=== Record excerpts ===
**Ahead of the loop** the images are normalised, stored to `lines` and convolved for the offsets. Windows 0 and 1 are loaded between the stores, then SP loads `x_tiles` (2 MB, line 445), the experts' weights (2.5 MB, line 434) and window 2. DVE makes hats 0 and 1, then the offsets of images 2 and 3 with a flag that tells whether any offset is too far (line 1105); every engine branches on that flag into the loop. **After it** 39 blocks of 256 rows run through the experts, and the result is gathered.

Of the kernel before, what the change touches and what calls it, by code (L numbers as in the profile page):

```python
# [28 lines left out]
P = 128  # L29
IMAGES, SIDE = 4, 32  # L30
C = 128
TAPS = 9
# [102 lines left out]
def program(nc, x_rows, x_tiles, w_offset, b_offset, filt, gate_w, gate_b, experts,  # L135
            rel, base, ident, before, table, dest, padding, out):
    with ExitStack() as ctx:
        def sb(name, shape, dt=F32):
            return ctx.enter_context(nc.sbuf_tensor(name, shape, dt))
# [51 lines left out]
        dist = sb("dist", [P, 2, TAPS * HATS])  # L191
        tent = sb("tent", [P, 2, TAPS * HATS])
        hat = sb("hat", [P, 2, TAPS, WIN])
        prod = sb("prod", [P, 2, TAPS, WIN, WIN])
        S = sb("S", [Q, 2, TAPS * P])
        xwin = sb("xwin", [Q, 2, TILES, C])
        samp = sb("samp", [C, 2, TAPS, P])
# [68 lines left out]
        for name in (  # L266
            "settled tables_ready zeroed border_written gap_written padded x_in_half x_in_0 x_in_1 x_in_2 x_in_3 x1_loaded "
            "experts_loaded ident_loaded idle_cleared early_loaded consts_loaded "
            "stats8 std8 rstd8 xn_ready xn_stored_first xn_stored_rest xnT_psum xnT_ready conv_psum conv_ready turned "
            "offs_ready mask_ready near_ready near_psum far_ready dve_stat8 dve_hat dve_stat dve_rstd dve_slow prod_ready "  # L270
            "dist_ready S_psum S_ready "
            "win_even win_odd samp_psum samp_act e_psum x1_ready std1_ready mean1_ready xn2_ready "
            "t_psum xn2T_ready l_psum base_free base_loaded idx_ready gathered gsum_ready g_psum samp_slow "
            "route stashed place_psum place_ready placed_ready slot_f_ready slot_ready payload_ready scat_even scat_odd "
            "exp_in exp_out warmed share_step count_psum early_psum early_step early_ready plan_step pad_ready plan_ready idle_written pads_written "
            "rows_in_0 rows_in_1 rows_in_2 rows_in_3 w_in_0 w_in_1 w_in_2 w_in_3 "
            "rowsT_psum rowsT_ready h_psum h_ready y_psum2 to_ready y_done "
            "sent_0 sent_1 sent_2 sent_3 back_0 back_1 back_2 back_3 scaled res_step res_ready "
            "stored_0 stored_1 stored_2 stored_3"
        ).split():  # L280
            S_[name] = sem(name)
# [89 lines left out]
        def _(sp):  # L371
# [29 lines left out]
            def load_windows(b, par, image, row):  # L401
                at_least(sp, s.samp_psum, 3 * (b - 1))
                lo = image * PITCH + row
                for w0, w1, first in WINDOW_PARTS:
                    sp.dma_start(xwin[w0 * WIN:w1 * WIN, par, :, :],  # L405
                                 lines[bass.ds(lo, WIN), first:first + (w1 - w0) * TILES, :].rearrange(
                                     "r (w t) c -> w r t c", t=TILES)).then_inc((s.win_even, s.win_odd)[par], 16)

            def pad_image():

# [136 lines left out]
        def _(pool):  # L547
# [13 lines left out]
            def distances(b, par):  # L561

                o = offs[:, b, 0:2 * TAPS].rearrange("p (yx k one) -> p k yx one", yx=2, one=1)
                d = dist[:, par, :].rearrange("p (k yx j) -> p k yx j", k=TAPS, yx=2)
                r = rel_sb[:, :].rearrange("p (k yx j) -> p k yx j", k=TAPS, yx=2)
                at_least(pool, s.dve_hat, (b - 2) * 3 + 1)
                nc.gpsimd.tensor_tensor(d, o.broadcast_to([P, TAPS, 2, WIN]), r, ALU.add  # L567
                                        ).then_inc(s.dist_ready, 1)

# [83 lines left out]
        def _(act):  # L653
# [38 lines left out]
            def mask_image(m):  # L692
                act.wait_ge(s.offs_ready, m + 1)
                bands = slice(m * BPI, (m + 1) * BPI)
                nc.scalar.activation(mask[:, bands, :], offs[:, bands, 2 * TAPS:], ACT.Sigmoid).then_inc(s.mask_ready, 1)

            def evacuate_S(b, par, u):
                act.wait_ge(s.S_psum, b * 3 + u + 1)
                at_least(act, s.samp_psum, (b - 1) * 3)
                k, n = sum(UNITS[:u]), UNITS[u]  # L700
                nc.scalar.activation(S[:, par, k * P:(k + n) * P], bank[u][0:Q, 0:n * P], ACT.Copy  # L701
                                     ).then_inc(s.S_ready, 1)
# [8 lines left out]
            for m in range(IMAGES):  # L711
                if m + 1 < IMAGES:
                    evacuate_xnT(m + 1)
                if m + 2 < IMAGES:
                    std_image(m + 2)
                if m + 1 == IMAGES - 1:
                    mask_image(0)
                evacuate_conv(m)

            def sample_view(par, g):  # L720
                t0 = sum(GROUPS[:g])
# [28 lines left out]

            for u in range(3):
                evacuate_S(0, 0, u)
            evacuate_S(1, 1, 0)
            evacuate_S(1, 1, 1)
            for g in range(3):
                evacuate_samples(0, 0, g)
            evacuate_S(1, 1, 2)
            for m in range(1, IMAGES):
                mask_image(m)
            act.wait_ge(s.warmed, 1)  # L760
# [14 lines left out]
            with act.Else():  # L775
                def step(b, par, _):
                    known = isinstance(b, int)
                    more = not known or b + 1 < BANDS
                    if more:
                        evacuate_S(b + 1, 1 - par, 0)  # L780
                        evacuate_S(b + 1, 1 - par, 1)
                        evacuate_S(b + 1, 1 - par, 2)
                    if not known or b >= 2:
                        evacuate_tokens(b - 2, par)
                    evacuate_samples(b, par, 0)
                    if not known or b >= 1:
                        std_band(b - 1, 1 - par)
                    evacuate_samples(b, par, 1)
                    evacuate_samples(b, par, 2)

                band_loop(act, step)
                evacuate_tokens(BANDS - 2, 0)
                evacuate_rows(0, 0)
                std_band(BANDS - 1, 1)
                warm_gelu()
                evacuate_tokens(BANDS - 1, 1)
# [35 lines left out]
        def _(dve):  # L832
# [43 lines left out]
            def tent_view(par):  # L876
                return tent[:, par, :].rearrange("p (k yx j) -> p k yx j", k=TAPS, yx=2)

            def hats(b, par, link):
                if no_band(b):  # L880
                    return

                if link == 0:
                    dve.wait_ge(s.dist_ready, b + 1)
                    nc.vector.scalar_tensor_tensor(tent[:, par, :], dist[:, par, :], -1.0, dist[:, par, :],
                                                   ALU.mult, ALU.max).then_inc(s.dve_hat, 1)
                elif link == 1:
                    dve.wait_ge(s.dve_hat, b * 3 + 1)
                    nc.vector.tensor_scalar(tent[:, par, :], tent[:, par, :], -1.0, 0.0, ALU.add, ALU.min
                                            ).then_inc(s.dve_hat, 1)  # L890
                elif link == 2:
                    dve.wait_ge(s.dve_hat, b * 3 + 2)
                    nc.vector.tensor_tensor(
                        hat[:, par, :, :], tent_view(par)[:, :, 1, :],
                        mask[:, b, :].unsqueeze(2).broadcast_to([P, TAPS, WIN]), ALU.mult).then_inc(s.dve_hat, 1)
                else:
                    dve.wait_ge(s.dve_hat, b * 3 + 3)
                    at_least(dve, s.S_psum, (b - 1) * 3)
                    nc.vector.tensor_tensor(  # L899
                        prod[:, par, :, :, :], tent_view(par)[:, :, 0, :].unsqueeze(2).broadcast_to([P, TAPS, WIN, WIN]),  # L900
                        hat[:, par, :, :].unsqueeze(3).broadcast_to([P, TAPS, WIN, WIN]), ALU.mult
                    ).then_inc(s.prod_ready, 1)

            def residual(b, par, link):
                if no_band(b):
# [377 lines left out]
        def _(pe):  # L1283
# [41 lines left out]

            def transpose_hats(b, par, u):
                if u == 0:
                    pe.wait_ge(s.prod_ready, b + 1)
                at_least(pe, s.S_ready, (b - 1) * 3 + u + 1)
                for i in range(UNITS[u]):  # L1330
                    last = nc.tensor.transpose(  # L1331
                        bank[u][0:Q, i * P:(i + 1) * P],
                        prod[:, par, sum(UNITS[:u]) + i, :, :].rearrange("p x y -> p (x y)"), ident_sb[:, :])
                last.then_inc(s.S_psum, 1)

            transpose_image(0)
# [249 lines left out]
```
===
=== Record excerpts ===
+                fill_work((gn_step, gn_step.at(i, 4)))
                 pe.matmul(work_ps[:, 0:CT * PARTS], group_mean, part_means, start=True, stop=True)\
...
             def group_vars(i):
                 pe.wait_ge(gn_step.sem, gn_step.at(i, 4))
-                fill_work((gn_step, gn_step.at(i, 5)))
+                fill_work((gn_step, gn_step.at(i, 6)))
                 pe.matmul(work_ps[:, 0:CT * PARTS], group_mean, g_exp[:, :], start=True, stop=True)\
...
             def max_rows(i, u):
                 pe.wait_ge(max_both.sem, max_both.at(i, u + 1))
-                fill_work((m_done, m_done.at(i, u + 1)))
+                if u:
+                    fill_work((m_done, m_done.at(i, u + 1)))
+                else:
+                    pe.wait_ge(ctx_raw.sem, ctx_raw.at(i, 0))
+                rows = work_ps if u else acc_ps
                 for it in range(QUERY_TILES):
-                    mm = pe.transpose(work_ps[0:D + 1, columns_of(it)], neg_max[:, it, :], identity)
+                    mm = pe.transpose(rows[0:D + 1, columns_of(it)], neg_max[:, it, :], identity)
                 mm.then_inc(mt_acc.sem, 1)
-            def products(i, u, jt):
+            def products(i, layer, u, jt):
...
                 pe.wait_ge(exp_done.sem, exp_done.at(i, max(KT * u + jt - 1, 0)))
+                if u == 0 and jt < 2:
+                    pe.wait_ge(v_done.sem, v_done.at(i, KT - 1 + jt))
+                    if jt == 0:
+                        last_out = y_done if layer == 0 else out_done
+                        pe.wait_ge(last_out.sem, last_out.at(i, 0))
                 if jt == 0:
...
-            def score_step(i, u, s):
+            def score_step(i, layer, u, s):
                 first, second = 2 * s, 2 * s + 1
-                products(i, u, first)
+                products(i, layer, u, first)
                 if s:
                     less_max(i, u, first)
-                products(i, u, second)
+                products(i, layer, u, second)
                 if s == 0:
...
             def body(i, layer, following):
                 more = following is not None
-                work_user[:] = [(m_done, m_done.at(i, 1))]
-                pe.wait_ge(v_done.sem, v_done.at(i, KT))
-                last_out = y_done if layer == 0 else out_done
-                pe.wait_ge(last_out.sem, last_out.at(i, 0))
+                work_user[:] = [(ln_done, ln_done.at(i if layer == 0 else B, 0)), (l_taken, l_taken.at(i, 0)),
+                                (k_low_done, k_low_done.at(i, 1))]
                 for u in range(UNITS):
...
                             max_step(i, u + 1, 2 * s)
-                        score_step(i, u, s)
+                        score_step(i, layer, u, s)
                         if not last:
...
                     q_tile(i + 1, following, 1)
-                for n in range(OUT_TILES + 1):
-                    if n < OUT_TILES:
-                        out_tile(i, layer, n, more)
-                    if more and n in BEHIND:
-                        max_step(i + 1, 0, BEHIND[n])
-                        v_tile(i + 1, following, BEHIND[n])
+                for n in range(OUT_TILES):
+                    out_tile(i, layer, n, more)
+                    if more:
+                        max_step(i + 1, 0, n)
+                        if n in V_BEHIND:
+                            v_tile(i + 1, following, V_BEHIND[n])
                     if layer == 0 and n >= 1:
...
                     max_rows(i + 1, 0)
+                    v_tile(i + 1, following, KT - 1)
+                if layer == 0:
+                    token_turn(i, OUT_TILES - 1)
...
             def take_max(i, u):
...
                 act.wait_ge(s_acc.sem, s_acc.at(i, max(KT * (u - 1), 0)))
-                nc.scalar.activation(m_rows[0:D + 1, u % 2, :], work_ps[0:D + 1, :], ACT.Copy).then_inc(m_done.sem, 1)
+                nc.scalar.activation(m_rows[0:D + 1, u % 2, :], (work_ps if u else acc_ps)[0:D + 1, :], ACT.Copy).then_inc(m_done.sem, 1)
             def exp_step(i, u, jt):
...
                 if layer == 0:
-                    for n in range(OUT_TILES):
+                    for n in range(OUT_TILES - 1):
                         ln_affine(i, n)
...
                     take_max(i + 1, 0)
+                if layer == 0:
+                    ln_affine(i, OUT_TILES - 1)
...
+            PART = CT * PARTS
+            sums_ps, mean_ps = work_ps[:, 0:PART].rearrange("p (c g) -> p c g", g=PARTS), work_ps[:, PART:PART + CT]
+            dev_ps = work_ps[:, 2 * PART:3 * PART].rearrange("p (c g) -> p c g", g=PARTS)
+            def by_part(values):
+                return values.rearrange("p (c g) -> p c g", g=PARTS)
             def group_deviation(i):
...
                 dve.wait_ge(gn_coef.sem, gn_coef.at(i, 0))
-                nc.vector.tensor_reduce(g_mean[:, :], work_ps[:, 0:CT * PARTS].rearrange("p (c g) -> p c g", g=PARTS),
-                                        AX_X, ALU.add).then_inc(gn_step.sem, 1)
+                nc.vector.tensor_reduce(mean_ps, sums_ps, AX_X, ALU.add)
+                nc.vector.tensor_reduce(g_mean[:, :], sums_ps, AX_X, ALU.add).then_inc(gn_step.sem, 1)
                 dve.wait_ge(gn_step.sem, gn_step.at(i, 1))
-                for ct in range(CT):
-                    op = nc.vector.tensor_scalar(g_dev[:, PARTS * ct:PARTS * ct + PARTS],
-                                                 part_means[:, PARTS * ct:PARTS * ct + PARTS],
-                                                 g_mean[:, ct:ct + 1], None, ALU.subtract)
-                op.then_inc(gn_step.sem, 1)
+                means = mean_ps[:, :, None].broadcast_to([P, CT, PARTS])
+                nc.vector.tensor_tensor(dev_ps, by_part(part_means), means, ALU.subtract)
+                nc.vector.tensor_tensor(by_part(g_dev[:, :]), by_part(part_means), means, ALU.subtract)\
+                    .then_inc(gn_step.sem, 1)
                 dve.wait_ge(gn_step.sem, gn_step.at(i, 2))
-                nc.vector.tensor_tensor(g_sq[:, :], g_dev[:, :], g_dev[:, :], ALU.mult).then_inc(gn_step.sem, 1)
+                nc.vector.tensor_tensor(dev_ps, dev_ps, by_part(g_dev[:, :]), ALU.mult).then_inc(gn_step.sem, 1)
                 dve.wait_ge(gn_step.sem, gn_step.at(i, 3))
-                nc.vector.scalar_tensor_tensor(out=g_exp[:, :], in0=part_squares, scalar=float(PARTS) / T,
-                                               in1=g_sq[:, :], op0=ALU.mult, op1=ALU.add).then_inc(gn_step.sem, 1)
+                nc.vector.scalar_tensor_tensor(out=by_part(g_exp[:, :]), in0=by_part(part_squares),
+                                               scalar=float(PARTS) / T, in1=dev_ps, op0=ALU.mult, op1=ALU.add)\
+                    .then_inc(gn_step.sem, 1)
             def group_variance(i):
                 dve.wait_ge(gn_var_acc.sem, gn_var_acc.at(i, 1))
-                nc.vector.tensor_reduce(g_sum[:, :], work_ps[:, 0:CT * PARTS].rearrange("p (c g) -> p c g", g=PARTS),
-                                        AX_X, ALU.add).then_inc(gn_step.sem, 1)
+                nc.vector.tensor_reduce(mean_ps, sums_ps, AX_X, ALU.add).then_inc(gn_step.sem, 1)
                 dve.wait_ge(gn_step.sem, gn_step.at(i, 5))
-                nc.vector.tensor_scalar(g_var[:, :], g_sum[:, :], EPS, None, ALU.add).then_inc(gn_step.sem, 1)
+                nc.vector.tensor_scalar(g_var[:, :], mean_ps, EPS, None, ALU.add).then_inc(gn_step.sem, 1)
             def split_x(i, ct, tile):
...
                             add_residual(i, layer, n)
===
Copy each line above where the string "identity" occurs.

## Finished task
-                    mm = pe.transpose(work_ps[0:D + 1, columns_of(it)], neg_max[:, it, :], identity)
+                    mm = pe.transpose(rows[0:D + 1, columns_of(it)], neg_max[:, it, :], identity)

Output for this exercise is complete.